[[ RECORDS SUPPLIED open ]]
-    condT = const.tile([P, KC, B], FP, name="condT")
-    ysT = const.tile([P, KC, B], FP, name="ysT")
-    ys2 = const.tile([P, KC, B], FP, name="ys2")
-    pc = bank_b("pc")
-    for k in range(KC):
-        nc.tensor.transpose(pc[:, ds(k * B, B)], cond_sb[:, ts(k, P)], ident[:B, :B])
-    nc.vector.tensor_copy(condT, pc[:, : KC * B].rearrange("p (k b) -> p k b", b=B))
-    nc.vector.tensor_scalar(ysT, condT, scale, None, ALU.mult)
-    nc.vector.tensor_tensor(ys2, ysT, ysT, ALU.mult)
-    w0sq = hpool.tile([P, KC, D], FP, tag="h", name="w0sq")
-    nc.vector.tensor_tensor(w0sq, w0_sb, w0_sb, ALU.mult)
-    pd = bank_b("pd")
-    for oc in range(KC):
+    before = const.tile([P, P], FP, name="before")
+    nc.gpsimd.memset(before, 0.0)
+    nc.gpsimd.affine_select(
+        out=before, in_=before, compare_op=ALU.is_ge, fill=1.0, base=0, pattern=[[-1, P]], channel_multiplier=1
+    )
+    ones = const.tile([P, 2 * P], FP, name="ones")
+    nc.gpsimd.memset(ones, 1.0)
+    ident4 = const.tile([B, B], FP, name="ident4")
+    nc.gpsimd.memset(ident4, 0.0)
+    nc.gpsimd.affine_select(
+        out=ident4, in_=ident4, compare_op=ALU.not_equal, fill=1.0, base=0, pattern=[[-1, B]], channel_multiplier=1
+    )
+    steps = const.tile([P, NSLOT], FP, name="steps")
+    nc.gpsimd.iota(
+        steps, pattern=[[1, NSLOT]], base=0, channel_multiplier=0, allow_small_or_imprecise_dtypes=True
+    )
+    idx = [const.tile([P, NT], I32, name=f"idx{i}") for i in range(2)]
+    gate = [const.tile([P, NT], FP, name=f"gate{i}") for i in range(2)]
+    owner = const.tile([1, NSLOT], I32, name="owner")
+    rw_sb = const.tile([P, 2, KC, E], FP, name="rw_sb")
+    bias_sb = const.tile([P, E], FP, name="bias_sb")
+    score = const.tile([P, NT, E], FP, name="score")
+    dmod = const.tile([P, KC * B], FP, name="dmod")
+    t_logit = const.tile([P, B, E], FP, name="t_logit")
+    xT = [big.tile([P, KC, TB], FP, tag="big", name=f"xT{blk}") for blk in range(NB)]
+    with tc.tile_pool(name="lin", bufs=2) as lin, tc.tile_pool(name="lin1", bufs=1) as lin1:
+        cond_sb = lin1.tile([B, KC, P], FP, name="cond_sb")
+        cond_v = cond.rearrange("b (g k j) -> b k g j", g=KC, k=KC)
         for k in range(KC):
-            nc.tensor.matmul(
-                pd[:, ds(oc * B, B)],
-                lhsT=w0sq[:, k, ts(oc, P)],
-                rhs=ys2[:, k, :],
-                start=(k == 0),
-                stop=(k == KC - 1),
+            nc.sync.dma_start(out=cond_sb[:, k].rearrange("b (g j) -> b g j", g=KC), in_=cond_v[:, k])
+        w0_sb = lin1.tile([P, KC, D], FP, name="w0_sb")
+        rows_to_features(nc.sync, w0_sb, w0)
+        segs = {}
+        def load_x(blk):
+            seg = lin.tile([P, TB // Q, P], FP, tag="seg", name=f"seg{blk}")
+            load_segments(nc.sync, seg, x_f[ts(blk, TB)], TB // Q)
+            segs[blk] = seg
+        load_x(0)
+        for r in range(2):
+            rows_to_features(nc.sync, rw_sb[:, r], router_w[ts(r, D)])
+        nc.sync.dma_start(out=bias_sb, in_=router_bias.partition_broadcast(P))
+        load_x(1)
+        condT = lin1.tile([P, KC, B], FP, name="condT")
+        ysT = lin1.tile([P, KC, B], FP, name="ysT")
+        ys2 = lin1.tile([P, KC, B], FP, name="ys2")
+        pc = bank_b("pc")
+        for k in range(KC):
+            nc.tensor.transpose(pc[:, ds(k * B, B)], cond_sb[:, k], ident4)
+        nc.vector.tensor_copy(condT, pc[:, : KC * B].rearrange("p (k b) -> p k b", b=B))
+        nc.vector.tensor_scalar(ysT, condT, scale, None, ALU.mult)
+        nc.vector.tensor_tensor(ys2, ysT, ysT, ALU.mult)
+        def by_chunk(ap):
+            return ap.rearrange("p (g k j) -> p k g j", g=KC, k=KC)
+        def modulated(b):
[[ RECORDS SUPPLIED closed ]]
[[ RECORDS SUPPLIED open ]]
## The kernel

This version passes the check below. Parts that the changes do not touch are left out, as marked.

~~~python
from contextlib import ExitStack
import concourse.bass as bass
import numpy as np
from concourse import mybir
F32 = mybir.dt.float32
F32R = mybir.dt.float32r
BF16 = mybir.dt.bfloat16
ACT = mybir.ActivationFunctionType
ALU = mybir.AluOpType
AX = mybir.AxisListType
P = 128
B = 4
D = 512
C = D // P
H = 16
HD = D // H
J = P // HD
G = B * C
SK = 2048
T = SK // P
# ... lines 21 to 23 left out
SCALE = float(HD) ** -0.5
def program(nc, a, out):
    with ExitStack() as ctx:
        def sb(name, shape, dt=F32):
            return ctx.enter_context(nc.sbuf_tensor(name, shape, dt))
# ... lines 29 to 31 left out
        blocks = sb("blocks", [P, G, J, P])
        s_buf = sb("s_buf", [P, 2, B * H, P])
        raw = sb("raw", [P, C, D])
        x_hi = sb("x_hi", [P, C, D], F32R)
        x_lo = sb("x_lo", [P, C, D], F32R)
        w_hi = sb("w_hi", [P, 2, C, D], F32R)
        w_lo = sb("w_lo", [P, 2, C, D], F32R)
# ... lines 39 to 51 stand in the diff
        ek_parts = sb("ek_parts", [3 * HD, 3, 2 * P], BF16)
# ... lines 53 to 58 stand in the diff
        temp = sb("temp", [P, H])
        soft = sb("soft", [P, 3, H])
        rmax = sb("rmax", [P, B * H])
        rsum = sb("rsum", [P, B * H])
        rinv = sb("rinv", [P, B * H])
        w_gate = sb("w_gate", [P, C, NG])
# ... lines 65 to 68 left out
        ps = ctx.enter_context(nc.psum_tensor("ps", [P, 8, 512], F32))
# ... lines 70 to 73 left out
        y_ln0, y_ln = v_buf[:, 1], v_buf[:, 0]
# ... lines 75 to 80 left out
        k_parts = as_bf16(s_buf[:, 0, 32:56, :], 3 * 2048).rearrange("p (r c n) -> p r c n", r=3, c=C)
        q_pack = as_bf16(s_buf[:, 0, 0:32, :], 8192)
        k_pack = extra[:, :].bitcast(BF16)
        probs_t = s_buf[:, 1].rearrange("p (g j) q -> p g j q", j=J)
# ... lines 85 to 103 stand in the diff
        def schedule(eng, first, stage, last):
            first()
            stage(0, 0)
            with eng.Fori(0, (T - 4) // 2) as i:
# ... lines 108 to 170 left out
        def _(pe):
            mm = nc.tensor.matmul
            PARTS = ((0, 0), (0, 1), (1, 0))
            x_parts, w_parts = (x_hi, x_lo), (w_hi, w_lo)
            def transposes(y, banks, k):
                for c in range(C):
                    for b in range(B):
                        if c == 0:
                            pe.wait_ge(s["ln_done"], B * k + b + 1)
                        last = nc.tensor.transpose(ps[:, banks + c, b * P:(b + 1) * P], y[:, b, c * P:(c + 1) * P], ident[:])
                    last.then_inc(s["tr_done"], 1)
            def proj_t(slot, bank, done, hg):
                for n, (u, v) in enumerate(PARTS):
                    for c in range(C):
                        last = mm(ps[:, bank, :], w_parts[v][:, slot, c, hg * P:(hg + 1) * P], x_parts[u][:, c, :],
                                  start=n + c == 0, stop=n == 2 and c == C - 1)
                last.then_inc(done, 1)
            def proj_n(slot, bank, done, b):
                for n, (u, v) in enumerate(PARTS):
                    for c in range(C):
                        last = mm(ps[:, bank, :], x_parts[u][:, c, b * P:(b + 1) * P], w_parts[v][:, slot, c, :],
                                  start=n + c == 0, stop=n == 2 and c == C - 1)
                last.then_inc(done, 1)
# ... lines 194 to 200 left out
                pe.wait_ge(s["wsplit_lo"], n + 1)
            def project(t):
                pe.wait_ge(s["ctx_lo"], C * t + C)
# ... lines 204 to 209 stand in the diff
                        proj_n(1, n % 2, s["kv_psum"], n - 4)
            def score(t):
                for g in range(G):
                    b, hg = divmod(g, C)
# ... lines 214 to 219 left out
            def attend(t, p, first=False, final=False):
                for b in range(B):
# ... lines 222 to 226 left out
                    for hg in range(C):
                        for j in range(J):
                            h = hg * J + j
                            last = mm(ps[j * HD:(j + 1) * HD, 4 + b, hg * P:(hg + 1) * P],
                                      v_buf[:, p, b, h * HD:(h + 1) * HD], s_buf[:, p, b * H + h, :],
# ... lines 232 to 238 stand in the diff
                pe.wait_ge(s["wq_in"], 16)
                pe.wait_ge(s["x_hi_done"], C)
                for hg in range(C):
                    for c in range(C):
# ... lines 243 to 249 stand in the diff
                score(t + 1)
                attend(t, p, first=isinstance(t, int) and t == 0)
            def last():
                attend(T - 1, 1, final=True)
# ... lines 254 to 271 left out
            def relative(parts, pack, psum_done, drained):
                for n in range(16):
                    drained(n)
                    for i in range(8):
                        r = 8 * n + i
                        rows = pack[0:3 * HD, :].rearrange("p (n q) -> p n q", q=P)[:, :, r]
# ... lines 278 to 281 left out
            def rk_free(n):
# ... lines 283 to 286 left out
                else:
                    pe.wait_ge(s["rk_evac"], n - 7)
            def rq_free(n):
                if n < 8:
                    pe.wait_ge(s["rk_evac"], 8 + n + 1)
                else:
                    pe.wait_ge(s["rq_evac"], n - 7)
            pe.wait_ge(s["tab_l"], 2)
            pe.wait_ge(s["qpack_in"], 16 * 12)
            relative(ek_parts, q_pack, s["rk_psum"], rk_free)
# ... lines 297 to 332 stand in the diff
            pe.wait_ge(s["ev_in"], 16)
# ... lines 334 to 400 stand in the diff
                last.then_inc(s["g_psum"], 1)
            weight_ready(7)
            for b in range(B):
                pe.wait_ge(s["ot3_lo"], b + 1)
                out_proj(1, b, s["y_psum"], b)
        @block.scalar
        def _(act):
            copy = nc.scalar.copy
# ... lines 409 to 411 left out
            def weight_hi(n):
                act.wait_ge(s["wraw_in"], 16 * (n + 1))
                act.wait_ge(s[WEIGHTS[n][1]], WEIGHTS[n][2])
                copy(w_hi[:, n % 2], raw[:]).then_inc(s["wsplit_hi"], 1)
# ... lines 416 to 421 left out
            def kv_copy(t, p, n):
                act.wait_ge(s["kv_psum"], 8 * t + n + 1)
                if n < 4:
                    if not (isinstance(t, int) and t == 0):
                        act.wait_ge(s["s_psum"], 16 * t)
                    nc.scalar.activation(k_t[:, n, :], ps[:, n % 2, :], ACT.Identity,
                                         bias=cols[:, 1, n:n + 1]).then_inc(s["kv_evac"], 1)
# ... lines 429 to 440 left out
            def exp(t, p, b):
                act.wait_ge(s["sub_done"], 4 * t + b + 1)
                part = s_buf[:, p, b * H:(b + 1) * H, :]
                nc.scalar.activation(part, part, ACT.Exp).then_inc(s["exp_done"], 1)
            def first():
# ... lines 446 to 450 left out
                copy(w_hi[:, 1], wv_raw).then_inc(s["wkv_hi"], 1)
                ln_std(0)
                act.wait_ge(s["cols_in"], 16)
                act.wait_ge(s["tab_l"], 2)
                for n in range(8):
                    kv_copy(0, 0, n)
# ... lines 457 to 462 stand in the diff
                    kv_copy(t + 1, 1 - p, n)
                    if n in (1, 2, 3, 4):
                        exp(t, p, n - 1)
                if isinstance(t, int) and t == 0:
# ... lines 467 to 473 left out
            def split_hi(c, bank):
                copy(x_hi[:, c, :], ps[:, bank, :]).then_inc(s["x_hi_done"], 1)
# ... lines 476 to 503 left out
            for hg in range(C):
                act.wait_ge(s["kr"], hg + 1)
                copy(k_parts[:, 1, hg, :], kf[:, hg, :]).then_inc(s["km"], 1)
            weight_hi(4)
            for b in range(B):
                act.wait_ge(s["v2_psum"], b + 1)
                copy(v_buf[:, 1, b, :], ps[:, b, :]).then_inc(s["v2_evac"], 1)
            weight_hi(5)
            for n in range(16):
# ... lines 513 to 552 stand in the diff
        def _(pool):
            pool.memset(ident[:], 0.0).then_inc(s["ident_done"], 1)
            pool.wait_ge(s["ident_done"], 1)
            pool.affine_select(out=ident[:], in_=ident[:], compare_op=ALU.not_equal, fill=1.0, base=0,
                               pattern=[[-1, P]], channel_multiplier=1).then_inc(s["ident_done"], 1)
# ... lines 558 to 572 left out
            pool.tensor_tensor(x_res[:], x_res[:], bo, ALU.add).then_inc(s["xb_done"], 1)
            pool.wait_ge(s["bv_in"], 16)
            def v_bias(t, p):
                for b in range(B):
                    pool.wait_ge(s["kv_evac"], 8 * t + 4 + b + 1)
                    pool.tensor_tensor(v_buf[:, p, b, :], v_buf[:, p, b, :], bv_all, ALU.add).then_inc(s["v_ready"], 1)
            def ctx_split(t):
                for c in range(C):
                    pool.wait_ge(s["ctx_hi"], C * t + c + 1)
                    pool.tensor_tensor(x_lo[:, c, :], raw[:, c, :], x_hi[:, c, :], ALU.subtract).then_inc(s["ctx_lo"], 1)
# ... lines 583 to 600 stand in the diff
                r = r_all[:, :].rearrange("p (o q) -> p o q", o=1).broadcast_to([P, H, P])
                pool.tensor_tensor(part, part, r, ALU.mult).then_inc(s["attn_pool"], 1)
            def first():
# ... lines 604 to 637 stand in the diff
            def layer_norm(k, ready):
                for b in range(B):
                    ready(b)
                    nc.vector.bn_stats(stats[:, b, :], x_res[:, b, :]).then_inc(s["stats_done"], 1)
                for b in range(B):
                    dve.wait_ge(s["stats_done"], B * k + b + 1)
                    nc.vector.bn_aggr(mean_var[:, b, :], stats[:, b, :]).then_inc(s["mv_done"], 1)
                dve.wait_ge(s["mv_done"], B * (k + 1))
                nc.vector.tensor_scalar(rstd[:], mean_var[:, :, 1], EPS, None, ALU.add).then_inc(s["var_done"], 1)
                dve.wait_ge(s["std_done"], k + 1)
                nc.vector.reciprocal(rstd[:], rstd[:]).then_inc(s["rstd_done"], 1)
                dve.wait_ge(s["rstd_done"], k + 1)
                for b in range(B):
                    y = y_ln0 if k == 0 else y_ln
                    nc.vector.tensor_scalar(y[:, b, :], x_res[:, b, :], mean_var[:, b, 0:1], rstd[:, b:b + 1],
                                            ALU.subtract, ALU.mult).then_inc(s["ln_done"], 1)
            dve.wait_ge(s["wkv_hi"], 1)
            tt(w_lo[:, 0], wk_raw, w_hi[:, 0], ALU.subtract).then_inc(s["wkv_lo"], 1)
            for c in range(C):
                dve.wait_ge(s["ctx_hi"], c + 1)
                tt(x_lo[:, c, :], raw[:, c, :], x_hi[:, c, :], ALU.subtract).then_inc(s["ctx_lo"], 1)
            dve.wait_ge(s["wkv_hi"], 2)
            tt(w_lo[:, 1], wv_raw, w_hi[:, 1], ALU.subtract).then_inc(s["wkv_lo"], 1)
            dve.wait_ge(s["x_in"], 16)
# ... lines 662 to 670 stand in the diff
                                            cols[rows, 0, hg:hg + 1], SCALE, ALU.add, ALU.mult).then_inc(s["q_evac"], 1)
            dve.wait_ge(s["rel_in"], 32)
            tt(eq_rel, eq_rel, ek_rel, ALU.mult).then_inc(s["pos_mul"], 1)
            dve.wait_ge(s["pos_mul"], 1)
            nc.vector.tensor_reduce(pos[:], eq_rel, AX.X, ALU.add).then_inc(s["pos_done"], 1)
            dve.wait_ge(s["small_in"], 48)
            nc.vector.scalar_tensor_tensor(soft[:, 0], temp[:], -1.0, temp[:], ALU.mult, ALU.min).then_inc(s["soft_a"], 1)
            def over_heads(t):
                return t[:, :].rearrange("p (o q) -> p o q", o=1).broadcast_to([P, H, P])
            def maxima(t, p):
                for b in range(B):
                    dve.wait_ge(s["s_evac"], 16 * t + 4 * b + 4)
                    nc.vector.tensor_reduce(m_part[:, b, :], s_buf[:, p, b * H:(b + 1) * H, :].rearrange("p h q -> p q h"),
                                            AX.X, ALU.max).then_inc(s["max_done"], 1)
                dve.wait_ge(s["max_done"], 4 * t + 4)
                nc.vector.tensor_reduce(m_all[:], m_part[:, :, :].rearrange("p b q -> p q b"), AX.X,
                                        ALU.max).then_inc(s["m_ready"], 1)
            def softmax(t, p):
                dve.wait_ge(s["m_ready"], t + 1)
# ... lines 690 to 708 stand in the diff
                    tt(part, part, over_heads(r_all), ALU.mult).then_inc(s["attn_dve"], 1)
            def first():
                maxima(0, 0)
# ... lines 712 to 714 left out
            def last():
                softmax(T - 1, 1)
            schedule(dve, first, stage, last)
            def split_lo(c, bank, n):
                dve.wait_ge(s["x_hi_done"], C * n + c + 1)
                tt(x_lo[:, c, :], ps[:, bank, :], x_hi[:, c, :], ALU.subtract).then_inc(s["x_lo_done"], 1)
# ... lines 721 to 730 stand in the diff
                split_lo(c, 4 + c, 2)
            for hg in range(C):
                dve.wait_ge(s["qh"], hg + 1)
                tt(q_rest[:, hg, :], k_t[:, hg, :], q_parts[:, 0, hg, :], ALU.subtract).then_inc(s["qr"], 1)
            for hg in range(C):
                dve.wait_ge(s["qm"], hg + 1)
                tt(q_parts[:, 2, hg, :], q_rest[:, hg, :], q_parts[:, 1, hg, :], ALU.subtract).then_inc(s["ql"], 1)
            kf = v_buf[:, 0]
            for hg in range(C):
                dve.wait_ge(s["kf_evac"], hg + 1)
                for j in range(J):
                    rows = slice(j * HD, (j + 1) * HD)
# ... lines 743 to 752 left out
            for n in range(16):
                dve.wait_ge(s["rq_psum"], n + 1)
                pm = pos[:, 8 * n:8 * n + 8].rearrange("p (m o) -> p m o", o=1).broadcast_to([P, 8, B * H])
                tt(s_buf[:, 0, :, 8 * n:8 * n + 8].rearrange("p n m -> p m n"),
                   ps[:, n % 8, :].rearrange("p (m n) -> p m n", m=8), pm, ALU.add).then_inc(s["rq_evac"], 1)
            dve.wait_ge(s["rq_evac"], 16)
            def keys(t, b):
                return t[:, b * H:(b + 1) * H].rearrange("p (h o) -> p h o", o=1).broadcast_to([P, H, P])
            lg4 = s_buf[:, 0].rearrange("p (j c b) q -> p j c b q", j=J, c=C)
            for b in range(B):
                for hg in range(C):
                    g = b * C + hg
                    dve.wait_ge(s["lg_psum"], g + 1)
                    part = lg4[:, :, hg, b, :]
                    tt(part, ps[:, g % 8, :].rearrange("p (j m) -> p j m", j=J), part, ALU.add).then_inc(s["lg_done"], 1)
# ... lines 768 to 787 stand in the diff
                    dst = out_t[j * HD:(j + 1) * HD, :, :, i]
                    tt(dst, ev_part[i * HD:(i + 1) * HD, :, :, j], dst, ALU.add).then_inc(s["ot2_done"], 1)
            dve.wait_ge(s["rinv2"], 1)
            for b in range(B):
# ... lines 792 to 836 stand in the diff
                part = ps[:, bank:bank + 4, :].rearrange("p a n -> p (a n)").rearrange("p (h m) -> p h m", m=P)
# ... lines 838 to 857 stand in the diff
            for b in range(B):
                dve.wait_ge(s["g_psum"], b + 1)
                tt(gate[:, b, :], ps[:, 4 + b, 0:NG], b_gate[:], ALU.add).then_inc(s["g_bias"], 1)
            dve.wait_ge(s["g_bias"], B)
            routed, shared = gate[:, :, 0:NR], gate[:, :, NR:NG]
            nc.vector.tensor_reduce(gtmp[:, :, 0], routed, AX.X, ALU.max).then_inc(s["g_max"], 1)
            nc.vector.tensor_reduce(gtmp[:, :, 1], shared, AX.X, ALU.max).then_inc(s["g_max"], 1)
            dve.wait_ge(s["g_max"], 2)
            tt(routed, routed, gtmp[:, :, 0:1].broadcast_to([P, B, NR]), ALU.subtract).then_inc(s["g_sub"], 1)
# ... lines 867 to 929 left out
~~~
[[ RECORDS SUPPLIED closed ]]
* _WORK TO COMPLETE_
The lines of the records that contain the string "condT" should be located and copied.

* _RESULT OF THE EXERCISE_
-    condT = const.tile([P, KC, B], FP, name="condT")
-    nc.vector.tensor_copy(condT, pc[:, : KC * B].rearrange("p (k b) -> p k b", b=B))
-    nc.vector.tensor_scalar(ysT, condT, scale, None, ALU.mult)
+        condT = lin1.tile([P, KC, B], FP, name="condT")
+        nc.vector.tensor_copy(condT, pc[:, : KC * B].rearrange("p (k b) -> p k b", b=B))
+        nc.vector.tensor_scalar(ysT, condT, scale, None, ALU.mult)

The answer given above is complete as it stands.